(This post originally appeared on Danish Crowdsourcing Association website)
I strongly believe that as an open innovation tool, crowdsourcing has a bright future, but only if it proves its economic worth. In other words, when properly designed and executed, a crowdsourcing campaign should be able to solve a problem in a more cost-effective way than other tools.
This proof, however, doesn’t come easy, as economic analyses of crowdsourcing campaigns, whether successful or not, usually aren’t publicly available. Yet, fortunately, such data do appear in the open time to time–and they’re nothing short of spectacular.

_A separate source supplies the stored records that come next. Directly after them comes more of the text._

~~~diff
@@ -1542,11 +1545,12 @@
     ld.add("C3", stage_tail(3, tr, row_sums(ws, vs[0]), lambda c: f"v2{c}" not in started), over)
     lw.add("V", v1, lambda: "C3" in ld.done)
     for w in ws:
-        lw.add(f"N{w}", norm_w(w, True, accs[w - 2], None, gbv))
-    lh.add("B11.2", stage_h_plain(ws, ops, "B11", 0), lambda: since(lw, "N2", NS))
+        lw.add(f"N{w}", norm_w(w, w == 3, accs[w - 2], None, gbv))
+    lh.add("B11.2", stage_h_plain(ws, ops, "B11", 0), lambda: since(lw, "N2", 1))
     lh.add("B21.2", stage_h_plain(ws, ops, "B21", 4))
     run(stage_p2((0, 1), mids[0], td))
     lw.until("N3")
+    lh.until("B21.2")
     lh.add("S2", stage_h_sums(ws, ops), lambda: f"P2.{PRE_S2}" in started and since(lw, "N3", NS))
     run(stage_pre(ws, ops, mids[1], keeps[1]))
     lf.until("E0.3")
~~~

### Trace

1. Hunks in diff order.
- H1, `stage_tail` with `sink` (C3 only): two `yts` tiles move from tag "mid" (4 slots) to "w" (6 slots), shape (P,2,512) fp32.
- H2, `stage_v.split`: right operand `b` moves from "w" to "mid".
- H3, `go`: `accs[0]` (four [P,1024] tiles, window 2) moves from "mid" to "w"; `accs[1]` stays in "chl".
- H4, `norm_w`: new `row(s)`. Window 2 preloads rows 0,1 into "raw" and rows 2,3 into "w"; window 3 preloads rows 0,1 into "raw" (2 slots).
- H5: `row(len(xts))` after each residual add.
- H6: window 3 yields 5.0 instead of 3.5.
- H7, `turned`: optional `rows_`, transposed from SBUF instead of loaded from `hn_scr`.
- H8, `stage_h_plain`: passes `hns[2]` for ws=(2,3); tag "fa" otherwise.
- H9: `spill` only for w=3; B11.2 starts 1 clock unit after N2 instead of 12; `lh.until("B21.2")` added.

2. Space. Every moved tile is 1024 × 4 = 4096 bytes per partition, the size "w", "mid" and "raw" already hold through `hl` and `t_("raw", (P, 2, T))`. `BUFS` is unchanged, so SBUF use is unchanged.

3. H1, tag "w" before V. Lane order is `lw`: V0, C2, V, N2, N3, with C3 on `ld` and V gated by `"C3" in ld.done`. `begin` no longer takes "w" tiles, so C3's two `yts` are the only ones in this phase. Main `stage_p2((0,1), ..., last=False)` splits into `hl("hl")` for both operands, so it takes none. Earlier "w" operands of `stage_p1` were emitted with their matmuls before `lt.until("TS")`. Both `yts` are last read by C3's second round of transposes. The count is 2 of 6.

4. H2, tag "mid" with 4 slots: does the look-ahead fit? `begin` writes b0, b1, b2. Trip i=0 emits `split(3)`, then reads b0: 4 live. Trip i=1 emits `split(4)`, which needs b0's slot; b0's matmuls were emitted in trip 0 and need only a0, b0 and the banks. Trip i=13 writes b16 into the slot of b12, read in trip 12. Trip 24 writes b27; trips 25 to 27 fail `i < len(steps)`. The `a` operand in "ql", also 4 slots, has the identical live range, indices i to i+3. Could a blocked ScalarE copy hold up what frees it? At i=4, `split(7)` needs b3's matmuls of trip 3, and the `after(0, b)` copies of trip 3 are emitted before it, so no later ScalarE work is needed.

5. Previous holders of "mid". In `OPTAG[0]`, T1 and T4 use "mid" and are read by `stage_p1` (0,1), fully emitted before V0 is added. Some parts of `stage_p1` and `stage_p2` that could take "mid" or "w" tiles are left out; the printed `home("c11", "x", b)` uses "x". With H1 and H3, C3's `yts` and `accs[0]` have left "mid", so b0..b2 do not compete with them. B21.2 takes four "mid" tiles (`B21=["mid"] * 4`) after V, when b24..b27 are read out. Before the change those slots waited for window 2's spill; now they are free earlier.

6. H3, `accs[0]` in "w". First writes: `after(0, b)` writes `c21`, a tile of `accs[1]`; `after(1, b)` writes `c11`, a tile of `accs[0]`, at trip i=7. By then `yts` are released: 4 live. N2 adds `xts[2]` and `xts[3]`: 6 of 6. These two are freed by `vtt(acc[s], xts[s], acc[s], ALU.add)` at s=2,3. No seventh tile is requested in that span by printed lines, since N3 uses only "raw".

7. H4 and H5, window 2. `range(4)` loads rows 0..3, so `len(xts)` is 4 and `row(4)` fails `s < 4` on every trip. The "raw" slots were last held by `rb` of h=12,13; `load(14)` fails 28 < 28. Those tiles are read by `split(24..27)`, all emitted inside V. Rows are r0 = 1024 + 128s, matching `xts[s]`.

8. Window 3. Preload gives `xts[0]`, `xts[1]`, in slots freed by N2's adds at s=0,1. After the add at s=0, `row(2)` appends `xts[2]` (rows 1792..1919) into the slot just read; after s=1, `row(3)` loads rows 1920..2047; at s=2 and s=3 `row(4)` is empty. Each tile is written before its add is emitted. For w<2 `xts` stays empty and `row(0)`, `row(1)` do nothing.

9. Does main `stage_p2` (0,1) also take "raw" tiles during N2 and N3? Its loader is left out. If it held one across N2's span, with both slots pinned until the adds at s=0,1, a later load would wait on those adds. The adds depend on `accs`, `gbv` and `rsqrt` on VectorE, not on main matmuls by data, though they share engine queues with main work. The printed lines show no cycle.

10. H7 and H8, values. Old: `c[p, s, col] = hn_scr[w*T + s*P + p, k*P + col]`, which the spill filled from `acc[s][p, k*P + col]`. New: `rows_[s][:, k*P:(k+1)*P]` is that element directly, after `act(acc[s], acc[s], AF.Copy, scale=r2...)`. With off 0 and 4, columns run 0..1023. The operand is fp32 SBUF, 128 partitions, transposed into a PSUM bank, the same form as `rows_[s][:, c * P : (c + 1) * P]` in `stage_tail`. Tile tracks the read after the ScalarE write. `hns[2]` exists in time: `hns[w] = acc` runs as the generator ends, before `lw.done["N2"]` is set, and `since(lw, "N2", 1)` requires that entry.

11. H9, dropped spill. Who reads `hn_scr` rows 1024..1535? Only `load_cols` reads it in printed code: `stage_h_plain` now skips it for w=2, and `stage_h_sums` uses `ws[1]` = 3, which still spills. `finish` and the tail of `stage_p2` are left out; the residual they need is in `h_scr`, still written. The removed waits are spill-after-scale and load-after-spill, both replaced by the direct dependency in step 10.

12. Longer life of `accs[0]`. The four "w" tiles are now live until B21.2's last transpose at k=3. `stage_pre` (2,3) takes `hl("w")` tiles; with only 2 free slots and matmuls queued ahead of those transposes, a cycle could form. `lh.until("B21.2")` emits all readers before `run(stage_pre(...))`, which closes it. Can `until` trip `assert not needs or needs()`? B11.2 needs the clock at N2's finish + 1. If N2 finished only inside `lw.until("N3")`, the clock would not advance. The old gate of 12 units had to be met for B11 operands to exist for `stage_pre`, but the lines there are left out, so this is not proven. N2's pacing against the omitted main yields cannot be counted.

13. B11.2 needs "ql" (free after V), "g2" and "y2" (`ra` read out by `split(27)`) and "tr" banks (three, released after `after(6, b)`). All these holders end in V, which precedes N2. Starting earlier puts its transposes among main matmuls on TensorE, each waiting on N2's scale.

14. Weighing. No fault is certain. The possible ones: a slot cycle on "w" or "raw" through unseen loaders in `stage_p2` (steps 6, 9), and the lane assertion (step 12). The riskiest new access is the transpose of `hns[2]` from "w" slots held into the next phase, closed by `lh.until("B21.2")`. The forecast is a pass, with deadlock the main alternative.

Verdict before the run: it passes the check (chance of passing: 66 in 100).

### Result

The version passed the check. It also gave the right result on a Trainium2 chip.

In 2010, Forrester Consulting published a case study describing open innovation program at a large multinational agricultural company Syngenta. The study analyzed the total economic impact and return on investment (ROI) Syngenta had realized by using a crowdsourcing platform provided by InnoCentive, an open innovation intermediary. The Forrester’s analysis identified a number of benefits gained by Syngenta from this cooperation, including cost savings from finding solutions to difficult R&D problems, productivity savings for Syngenta’s researchers and reduction in intellectual property transfer time. The total value of these benefits was estimated at $11,861,688 over three years. Given that the total cost of using InnoCentive services over the same period amounted to $4,200,567, Forrester calculated that a three-year, risk-adjusted ROI for Syngenta was 182%, with a payback period of fewer than two months. Isn’t it cool?
More recently, a piece of data that would make crowdsourcing fans really happy came out of Harvard Medical School. In one of their research projects, HMS scientists employed the DNA sequencing algorithm with a capacity of processing 100,000 sequences in 260 minutes. This was way too slow, and in order to improve the efficiency of the algorithm, HMS hired a full-time developer with the annual salary of $120,000. The developer did lower the processing time to 47 minutes, a 5.5-fold improvement, but this was still not fast enough. HMS then launched an open innovation contest that ran for two weeks and offered $6,000 in prize money. 733 participants took part in the competition, and 122 of them (representing 69 countries) submitted algorithms. The winning solution was capable of doing the desired job in 16(!) seconds, a 1,000-fold improvement over the MegaBLAST algorithm and a 180-fold improvement over the internal solution. Given a 20-fold difference in costs ($120,000 vs. $6,000), the HMS crowdsourcing campaign was overall 3,600-fold more cost-effective than the internal solution. Let me repeat: 3,600-fold more cost-effective!
However, as I said in the beginning, good things could happen only when a crowdsourcing campaign is well designed and skillfully executed. And here is where the problem with crowdsourcing seems to reside: many organizations simply lack an appropriate expertise. But this is a topic for another conversation.
Hello Eugene, you may be interested by an interview we have done recently with Anders Hjalmarsson, he doesn’t have ROI figures but success ratios and an analysis of barriers to success in crowdsourcing.
http://www.idexlab.com/blog/open-innovation-barriers
Thank you very much for the link to the interview, Pierre! Read it with great interest. Very useful and thought-provoking.